In May 2021, Nikki helped coordinate a micromobility field day in Yarrabah.
“We got an electric bus to the town. People don’t think electric vehicles have enough power to get up a hill, so just getting the bus to the town was its own point made,” she said.
“Then we ran the bus around town to pick people up and bring them to the town where we had every type of micromobility we could find: bikes, scooters, trikes, one-wheels.
“The overwhelming feedback was people haven’t been able to get around town and haven’t been to a social gathering for a very long period of time. And you would see that in any community.”
Nikki is proposing e-bike and e-scooter share services in combination with small – around 10 seat – electric buses in centres such as Yarrabah.

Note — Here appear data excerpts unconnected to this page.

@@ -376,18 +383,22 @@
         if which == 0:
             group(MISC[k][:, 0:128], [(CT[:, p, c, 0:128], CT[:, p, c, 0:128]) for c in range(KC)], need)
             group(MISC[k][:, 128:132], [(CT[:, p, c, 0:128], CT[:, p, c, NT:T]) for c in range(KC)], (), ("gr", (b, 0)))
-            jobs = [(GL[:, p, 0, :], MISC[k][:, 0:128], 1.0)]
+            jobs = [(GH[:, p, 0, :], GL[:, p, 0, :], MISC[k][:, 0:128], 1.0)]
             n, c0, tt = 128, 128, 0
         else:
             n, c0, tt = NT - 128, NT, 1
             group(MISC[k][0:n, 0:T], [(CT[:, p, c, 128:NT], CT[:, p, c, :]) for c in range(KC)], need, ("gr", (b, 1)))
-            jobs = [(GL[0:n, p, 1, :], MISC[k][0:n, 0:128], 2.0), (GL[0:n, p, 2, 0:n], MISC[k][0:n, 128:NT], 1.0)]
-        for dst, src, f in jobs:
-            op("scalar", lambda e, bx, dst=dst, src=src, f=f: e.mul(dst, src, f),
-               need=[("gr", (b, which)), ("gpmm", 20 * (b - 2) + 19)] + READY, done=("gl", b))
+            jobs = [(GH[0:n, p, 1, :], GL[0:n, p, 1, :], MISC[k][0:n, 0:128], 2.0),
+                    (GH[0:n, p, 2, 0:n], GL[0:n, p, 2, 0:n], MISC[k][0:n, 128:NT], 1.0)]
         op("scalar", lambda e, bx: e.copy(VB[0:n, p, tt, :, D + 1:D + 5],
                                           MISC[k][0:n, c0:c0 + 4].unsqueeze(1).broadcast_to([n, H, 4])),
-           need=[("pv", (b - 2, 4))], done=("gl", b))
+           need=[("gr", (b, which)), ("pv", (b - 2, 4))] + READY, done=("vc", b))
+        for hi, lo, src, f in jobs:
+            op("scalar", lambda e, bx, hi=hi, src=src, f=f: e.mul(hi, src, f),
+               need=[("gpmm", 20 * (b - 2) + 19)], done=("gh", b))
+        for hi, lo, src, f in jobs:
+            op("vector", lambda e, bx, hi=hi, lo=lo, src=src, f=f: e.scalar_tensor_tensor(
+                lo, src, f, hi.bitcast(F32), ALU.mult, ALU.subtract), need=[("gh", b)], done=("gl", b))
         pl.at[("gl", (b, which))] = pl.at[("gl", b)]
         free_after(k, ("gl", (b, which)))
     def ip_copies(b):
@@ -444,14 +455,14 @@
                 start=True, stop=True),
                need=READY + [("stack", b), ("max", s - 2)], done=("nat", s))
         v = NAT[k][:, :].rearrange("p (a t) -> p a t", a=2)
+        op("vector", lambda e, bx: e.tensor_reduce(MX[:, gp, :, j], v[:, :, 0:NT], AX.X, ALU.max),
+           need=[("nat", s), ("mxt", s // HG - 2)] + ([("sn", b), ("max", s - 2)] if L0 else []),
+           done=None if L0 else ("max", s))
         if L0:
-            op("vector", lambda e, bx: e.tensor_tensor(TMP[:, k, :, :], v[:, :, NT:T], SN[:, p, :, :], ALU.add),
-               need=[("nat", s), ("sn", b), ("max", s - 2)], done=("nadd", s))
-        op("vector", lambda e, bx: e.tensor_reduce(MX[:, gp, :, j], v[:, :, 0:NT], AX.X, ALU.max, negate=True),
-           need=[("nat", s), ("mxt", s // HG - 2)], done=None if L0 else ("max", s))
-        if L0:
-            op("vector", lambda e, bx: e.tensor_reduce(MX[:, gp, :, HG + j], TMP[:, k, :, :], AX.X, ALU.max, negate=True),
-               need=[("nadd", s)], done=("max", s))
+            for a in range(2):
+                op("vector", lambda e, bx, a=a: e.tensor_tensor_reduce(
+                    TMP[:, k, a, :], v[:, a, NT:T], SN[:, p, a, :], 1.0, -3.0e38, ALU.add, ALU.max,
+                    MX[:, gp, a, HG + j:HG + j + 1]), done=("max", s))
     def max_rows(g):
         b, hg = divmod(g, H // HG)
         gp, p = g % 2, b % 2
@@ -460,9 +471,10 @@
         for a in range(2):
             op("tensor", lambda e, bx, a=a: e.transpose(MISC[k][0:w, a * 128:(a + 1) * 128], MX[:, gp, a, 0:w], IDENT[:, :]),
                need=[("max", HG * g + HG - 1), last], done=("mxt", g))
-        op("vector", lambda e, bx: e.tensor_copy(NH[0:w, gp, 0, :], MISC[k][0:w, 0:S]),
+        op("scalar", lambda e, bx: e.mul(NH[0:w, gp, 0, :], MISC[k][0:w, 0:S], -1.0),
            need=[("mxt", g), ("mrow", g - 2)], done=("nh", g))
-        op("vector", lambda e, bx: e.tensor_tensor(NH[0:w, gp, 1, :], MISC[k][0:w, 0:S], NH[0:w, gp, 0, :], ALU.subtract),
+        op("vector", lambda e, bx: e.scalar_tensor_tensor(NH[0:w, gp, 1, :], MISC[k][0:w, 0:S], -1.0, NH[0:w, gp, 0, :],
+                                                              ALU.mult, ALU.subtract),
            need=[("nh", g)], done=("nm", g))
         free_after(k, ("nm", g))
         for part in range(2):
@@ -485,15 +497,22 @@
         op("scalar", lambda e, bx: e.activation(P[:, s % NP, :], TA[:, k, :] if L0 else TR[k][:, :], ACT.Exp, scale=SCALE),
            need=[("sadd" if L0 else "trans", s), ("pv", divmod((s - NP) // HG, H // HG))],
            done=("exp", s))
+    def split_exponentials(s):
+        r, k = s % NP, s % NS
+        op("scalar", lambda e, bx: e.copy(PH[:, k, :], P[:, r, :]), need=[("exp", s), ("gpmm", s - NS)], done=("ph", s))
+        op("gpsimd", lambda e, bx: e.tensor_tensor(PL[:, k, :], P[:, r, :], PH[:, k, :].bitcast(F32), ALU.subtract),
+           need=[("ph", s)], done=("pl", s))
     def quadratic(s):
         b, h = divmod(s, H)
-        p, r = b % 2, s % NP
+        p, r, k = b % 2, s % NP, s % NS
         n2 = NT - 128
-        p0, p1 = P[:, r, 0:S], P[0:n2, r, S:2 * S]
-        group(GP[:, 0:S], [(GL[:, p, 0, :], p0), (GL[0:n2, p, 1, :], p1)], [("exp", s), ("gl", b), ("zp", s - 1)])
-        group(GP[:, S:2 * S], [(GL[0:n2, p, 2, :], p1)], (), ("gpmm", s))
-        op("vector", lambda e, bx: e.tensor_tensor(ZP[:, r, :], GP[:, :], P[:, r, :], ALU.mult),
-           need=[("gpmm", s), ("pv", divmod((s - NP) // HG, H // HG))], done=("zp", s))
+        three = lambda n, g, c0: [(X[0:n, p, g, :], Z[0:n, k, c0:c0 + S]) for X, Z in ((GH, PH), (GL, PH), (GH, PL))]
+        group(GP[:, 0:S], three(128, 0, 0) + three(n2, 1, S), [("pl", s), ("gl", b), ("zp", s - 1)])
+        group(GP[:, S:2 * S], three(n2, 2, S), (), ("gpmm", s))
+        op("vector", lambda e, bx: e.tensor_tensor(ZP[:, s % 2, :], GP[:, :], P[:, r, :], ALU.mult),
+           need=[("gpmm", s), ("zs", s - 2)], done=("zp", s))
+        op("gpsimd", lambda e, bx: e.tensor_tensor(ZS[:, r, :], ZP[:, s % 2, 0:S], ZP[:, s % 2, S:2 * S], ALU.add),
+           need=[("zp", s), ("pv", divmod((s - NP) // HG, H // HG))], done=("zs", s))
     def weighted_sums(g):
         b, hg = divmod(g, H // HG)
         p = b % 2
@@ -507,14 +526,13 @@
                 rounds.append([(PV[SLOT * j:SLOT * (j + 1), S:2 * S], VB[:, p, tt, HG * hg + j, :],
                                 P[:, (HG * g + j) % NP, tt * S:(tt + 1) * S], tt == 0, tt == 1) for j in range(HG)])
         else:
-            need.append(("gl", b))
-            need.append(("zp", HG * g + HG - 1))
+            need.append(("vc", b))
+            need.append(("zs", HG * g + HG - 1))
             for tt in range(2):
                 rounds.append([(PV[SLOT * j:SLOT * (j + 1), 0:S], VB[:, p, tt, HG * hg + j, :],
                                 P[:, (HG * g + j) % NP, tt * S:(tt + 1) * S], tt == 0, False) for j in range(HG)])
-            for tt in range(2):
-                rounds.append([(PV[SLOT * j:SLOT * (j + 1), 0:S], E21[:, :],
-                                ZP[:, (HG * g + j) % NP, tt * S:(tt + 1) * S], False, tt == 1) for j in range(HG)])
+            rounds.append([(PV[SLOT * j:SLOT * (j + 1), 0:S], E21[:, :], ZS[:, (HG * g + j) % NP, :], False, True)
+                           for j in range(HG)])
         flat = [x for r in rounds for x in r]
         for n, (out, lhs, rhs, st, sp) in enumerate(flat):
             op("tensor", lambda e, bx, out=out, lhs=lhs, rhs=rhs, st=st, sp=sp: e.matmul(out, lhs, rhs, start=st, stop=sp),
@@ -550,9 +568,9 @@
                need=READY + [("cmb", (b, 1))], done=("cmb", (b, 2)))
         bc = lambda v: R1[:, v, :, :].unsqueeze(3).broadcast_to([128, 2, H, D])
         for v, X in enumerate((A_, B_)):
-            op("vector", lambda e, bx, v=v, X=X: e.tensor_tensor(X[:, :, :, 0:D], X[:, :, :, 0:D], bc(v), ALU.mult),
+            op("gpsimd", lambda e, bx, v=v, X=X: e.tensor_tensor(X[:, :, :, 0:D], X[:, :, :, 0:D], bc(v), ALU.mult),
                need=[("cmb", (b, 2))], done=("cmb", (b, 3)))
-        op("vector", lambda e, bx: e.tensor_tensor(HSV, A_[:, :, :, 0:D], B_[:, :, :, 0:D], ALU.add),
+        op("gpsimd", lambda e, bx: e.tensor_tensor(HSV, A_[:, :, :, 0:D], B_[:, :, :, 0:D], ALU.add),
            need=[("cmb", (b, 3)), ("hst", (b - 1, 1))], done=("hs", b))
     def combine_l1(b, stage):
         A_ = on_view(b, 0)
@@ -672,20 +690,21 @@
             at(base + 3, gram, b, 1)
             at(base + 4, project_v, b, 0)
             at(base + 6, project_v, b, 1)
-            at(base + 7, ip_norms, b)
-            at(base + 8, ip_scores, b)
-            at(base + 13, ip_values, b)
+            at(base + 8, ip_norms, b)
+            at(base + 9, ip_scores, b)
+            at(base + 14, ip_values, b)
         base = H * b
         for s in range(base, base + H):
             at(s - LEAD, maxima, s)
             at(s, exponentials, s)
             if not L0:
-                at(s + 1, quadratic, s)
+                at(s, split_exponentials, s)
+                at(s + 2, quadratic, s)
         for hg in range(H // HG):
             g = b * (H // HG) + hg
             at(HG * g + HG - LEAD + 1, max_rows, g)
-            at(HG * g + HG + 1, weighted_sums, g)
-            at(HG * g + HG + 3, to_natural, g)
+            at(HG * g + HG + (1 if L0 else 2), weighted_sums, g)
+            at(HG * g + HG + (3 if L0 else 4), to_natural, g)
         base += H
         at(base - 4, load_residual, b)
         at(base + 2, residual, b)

She believes the services would not only boost social access in the communities, the implementation and maintenance of MaaS operations – as well as the charging stations and other renewables infrastructure – would bring important employment opportunities to towns such as Yarrabah, where unemployment levels hover around 80%.
Acting on Behaviour Change
She said the programs would require strong leadership within the community, as well as effective behaviour change measures to address issues such as vandalism of the scooters and e-bikes.
That could include replicating a youth education program that used theatre to teach kids about responsible riding of bikes and motorbikes.
Nikki commissioned the JUTE Theatre Group in Cairns to produce a play about road safety and wearing helmets and it won a number of national awards.
It was intended to be rolled out to a couple of indigenous communities across the cape of Far North Queensland and has instead visited most schools in Queensland during 2021 and 2022.
“We’re going to need that behaviour change and education, because of the potential for vandalism and because we’ve got generations of people that haven’t caught a bus, let along ride a bike or scooter.”